Kibana - Query difficulties in Canvas

Hello,

Right now I'm facing an issue creating a vertical bar element. The values I'm looking to use are quite simple to obtain through Dev Tools by making a query, however Canvas doesn't allow to query that way, which I find quite odd to be honest.

So I have data in an index that is a percentage of time of a process per day (process time / total time in day). My goal is to make a query in any of the forms available for Canvas that allows me to group the data by process, sum all the values from that percentage data field for each day and finally giving me the average percentage of the day taken grouped by process, having 25 processes, my goal is for the query to only present a table with the 25 processes and respective averages. My current query can do this but not quite, since I can't find a way to make the average of the time per process in the query, only when selecting the type of data in the Display->Measure. This presents a seemingly correct result, but it isn't because the query is only returning the max 65535 document count and I have many more documents for this metric. The value is different from the one using ElasticSearch query, which grabs all documents.

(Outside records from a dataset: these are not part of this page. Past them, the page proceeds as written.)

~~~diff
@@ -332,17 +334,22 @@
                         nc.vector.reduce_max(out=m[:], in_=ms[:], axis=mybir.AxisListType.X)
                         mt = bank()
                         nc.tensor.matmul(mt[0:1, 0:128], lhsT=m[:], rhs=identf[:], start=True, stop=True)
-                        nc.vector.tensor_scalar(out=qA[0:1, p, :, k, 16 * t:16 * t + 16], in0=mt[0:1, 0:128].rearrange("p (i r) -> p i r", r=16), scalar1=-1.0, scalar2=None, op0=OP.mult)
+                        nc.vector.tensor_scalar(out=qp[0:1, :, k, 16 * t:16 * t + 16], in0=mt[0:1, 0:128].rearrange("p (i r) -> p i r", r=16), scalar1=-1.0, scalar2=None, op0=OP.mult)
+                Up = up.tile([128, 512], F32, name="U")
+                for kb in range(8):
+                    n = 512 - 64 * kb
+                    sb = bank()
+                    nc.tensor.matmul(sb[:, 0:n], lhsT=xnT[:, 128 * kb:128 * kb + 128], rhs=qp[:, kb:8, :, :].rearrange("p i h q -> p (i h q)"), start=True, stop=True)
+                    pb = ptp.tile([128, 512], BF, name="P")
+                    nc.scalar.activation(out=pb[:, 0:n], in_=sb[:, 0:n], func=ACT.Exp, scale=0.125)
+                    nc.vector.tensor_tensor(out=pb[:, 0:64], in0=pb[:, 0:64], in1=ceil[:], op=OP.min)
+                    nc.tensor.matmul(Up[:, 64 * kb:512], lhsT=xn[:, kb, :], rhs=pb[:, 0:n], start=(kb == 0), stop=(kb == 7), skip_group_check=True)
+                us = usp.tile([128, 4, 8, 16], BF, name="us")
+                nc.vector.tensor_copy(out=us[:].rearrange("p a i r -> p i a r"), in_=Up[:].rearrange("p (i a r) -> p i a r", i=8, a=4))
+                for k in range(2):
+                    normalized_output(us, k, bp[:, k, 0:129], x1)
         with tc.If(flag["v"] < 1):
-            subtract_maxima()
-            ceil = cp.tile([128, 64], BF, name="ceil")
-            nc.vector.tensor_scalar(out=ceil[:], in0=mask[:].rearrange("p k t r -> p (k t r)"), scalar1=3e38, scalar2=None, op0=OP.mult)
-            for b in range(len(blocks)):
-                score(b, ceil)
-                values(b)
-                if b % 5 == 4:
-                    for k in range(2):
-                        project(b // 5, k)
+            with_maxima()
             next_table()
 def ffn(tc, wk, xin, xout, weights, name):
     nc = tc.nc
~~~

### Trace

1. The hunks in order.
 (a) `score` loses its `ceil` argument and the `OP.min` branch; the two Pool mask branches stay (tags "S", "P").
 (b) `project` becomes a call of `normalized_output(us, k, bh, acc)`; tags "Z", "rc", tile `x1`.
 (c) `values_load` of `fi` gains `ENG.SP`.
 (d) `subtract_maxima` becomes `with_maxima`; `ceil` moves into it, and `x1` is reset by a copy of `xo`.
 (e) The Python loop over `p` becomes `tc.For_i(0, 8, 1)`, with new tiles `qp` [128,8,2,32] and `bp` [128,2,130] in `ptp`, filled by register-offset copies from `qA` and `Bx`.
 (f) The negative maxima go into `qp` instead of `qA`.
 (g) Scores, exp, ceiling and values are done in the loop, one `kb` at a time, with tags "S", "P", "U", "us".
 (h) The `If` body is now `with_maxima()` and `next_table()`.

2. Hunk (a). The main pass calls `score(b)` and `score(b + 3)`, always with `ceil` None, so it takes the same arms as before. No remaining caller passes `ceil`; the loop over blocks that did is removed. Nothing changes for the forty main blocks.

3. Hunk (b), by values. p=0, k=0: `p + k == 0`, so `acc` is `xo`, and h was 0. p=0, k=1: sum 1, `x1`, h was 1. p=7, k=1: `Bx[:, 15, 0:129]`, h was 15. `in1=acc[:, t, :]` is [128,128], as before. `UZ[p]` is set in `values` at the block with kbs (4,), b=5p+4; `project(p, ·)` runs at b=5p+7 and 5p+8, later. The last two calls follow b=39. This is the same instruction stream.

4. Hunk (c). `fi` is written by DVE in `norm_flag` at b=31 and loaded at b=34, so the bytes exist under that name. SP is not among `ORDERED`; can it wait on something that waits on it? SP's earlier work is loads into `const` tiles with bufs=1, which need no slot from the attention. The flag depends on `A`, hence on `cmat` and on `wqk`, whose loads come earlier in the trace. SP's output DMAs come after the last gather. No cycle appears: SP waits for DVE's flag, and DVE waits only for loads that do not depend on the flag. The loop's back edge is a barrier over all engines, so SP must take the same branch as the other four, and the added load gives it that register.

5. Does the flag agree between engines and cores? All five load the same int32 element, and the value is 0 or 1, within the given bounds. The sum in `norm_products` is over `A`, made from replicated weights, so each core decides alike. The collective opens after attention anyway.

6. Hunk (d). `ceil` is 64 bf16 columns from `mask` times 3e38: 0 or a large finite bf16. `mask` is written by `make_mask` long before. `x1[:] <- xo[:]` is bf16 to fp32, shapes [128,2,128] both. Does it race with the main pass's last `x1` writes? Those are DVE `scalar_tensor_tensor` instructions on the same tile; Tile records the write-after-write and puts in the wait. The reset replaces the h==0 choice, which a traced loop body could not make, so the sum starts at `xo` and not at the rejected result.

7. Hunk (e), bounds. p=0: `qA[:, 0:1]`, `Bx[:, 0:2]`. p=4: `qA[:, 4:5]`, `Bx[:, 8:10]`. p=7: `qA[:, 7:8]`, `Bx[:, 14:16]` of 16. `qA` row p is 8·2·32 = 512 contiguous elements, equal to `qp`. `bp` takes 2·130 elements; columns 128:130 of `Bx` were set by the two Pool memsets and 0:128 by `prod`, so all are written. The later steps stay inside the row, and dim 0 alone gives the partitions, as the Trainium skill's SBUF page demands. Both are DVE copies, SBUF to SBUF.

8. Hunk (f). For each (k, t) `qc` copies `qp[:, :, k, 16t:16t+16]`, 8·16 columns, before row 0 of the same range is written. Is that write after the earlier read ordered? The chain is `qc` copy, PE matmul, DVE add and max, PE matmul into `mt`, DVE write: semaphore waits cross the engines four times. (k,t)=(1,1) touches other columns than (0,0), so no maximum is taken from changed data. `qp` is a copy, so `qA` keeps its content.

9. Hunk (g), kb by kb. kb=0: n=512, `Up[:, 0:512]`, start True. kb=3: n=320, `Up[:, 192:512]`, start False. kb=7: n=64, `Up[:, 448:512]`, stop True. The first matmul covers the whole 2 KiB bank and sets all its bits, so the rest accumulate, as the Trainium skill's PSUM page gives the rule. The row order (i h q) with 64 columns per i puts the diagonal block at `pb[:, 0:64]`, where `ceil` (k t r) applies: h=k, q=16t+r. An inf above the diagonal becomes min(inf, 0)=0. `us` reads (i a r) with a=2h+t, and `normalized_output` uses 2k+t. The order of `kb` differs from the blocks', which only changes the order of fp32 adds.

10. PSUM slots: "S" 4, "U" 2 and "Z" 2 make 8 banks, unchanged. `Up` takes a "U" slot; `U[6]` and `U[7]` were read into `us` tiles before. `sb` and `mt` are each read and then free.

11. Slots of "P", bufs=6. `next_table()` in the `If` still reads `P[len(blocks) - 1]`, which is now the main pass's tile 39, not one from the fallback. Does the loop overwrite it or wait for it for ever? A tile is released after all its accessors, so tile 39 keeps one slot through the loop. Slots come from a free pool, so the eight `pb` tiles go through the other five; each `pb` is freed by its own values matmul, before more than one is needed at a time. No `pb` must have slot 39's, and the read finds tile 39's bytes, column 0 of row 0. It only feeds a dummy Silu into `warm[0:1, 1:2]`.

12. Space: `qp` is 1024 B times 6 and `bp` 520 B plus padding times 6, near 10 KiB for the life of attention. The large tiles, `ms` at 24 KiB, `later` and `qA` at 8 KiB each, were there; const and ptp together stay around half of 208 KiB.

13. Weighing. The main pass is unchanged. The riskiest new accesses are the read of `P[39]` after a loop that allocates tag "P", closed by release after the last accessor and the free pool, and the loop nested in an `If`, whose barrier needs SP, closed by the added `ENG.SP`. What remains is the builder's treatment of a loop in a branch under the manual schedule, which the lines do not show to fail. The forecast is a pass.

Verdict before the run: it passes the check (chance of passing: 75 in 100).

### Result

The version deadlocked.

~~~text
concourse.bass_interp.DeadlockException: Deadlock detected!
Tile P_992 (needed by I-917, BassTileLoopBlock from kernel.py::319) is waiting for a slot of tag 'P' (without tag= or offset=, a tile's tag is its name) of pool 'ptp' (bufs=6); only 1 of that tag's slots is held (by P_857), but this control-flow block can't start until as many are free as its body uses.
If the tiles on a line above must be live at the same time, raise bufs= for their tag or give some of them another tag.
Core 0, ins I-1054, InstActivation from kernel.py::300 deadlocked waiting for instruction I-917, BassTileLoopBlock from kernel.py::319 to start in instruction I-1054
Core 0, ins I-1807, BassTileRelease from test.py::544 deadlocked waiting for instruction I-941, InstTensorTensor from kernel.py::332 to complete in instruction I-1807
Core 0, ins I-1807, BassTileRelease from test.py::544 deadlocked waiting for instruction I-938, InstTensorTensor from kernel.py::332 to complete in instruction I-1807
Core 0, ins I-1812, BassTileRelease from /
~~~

Is there any suggestion to make this work? I'd really appreciate it!

Kind regards,

Luís

@LeeDr can we get some inputs here please?

Thanks,
Bhavya

I'm not sure it can do your query, but Canvas does have a data source called Elasticsearch documents which has a field for query. Is that what you're trying?

The other 2 ways are Elasticsearch SQL and Timelion queries.

Hello,

Thank you for your input. Elasticsearch documents doesn't allow aggregations which are necessary for what I'm looking for, which is basically an aggregation by process, followed by an aggregation by date_histogram with a 1 day interval, followed by a sum of all values from a specific field corresponding to each day and each process. At the end I want to do the average of those sums from all the days queried, per process. Perhaps it will be clearer by presenting the query I have in JSON format:

{
  "query": {
    "match_all": {}
  },
  "aggs": {
    "ProcessName": {
      "terms": {
        "field": "processname.keyword",
        "order": {
          "_key": "asc"
        },
        "min_doc_count": 1,
        "size": 100
      },
      "aggs": {
        "date_hist": {
          "date_histogram": {
            "field": "@timestamp",
            "calendar_interval": "day",
            "time_zone": "+01:00",
            "min_doc_count": 0
          },
          "aggs": {
            "daytimepercentage": {
              "sum": {
                "field": "orchestrator.job.daytimetakenpercentage"
              }
            }
          }
        },
        "avg_daytimepercentage": {
          "avg_bucket": {
            "buckets_path": "date_hist>daytimepercentage"
          }
        }
      }
    },
    "avg_all": {
      "avg_bucket": {
        "buckets_path": "ProcessName>avg_daytimepercentage"
      }
    }
  }
}

It could be good to have the option to create elements in canvas which gather data through Advanced JSON as I've seen in the Machine Learning module for creating the jobs if I'm not mistaken.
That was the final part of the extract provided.